26.緊急事態発生?

 丁度11体目のロックタートルの解体が終わったころに、残りの3人が戻って来た。


 マルコさんとハルクさんは返り血で鎧が所々赤くなっていた。


「おー、全部解体出来てたか。上出来上出来」


「甲羅剥がして、中身取り出すだけだしねー」


 こういう言い方だと簡単に聞こえるが。

 実際やってみると、甲羅が重くて剥がすのが大変だった。


 2人でタイミングを合わせて、一気に剥がさないと奇麗に剥がれないし。

 ナイフの入りが悪いと剥がれないしで、最初は少してこずったな。


「シャロはこう言っているが、実際どうだ?」


「結構大変でしたよ、特に甲羅を剥がすのが力要りますね」


 俺は素直に答える。

 胡麻化す必要も特にないし。


「ハハハ。だよな、俺等も最初は苦労したよな」

「あー、思い出した。そう言えばアルが甲羅を剥がす時に腰をやってたな」

「あれな⋯⋯。腰をやると人間の動きが出来なくなるからな⋯⋯」


 色々と思い出がある様だ。


「おじさんの失敗談みたい」


「俺等はまだ26だ!おじさんじゃないぞ!」


 マルコさんが吠える。


「え?」

 俺は思わずハルクさんを見る。目が合った。


「一応、俺等4人は同い年だからな?」


「す、すいません⋯⋯」

 目を反らすも、シールさんに肩に腕を回しガッと掴む。


「わかるぞー。ハルクは老け顔だからな。初対面で大体の奴が、アイツをリーダーだと思うんだよ」


「その癖コイツ。嫁さんが俺等の中で一番若いんだぜ。10歳も下なんだぜ?」


「ってことは⋯⋯16歳!?俺の一つ下か⋯⋯」


「いいだろ別に。向こうがそれでもいいと言うしな」

 はえー、俺も恋人ほしいな。素直にそう思った。


「そう言えば。お前は、魔女に目を付けられたんじゃないのか?」

 魔女?ああ、アナスタシアの事か。


「そんな仲じゃないですよ、出会ってまだ2回しか会ってないですし」


 あっちは見た目が良いし、何より[白金プラチナ]ランクだからな。

 俺みたいな男では釣り合わないってわかってますって。身の程は弁えますとも。


「マルコの奴が。仲良く飯食ってたって言ってたんだがな⋯⋯」


「ああ、飯なら食いましたよ。というかシャロも一緒でしたし」

「アナちゃんね!スッゴイ可愛いかったよ!」


「だよな」

 シャロに同意する。


「お前らはすごいな⋯⋯」

 アルさんに感心された。


「えへへへ」


 シャロがなんか照れてる。


「雑談はこれ位にして飯でも食うか」


「リーダーのマルコさんがそう言うなら従いましょう」

「だな、リーダーはマルコだしな」

「ああ、リーダーだしな」


「リーダーとハルクよ、いい加減鎧の血を落とせ。飯食うなら奇麗にしろ」


「「はい⋯⋯」」


 マルコさんとハルクさんが〈清潔魔法クリーン〉で体の汚れを落とす。


 俺も、一応〈清潔魔法クリーン〉で奇麗にしておく。これから飯を食べるなら清潔にしておかないといけないしな。
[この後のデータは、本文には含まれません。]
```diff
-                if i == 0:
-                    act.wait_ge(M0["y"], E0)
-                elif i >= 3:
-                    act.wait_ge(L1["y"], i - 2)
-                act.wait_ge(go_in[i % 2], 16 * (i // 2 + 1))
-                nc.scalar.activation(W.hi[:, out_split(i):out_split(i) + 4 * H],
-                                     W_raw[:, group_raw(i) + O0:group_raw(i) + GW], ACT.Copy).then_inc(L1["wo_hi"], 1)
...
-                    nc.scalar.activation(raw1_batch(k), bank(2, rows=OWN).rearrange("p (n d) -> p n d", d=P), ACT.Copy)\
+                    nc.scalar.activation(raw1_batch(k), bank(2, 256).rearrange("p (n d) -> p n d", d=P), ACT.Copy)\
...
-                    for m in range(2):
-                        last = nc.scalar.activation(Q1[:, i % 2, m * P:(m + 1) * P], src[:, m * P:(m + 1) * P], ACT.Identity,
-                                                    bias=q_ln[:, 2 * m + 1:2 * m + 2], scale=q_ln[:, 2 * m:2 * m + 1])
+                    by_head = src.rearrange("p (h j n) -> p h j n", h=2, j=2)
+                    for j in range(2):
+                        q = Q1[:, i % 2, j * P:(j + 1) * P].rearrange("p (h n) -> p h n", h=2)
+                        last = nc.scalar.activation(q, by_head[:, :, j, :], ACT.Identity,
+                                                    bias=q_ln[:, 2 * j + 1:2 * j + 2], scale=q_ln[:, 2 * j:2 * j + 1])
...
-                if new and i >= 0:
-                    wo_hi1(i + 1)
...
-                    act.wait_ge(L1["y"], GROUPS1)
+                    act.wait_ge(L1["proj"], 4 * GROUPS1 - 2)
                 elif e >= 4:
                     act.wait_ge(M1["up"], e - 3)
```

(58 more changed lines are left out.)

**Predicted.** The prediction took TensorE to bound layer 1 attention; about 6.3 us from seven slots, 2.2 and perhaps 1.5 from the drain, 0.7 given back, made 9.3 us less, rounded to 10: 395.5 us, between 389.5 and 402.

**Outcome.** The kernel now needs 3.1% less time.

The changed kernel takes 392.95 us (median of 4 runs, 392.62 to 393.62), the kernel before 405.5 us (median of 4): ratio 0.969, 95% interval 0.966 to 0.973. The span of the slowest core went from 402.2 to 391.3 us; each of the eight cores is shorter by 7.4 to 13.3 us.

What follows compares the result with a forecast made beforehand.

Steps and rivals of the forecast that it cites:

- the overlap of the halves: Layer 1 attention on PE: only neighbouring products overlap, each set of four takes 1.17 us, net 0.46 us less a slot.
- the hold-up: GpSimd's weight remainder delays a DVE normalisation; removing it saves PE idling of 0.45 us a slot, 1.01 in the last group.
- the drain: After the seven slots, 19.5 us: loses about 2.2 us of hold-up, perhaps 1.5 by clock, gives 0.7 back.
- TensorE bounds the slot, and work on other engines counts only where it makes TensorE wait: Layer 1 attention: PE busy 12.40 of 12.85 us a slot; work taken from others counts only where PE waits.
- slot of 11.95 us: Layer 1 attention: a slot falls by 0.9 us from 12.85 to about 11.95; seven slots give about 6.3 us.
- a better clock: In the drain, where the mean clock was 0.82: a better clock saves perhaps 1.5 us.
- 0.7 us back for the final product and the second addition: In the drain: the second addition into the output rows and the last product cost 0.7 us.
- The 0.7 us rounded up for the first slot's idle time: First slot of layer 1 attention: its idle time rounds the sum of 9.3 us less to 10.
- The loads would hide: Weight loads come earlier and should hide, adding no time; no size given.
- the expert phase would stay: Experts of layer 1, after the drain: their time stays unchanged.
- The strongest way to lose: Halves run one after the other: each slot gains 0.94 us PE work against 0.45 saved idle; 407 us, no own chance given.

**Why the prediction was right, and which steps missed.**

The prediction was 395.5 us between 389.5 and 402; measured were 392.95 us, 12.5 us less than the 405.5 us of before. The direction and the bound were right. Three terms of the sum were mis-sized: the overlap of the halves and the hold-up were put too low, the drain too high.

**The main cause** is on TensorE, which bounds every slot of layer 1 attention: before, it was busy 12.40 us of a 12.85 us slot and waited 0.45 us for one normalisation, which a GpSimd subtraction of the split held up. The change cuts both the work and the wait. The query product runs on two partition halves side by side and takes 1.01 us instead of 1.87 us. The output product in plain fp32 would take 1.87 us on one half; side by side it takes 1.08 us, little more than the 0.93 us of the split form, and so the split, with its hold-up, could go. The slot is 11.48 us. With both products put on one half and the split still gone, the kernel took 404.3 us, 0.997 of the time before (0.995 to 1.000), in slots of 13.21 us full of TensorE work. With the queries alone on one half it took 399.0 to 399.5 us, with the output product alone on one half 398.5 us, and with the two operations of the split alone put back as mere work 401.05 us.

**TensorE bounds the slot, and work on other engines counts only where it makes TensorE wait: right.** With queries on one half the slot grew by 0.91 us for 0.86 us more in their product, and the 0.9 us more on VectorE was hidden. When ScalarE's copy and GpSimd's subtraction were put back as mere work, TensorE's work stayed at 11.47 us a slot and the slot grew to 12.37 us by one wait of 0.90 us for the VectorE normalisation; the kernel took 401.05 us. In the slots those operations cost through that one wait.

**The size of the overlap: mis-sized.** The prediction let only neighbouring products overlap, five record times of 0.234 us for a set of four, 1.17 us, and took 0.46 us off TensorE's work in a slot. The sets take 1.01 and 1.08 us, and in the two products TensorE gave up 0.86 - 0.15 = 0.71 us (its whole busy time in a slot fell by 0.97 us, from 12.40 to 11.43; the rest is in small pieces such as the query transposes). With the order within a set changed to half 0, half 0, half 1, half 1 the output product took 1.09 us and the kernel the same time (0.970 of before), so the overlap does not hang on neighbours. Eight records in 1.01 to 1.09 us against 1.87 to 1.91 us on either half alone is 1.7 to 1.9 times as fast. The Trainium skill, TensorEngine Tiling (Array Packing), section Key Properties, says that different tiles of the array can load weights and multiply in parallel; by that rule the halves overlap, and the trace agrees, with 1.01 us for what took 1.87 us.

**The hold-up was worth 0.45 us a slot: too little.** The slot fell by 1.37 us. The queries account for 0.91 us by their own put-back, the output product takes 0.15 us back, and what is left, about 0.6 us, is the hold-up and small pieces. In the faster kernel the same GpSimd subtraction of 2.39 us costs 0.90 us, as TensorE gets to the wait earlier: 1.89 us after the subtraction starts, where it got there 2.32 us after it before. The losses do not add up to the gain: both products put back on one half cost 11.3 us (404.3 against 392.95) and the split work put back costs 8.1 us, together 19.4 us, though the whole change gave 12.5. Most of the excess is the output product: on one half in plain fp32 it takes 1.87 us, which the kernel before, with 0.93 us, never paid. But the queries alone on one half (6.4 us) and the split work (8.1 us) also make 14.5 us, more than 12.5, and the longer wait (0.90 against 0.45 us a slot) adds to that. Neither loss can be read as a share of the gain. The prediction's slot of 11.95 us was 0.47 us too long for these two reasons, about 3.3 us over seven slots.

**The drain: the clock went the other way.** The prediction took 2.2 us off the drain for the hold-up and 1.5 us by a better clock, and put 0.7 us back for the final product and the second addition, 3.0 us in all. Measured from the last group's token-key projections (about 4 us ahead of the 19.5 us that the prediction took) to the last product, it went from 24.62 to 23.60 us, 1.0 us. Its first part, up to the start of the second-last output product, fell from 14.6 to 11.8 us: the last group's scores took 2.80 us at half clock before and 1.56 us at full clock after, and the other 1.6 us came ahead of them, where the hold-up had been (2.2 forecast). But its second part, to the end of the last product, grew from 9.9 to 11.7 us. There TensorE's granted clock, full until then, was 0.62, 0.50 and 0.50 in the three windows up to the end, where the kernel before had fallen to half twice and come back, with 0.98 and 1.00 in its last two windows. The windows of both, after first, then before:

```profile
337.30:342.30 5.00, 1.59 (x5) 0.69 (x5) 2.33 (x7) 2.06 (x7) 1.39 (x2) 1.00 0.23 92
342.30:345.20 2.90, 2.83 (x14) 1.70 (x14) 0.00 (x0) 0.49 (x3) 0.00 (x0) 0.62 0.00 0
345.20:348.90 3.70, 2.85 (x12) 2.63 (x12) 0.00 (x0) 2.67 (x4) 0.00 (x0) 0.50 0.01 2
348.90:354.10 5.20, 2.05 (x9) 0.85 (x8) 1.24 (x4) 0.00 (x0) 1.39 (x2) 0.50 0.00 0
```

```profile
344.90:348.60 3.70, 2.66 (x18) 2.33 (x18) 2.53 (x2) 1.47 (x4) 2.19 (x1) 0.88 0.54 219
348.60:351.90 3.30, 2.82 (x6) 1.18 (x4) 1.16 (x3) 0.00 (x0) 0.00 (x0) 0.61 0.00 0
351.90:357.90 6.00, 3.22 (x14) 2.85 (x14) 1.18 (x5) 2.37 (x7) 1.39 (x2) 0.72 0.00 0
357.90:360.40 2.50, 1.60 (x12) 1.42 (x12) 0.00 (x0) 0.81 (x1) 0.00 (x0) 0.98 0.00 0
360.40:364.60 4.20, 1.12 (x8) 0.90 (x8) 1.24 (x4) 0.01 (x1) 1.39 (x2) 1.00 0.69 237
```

 シャロが一向に〈清潔魔法クリーン〉を使う気配が無いので、掛けてやる。


「あたしはそんなに汚れてないってー」


「念の為だよ、念の為」


 食中毒にでもなったら大変なんだし。

 ⋯⋯この世界、食中毒なんて言葉あるのだろうか。


 怪我や病気はヒーラーかポーションでどうにかなるみたいだし。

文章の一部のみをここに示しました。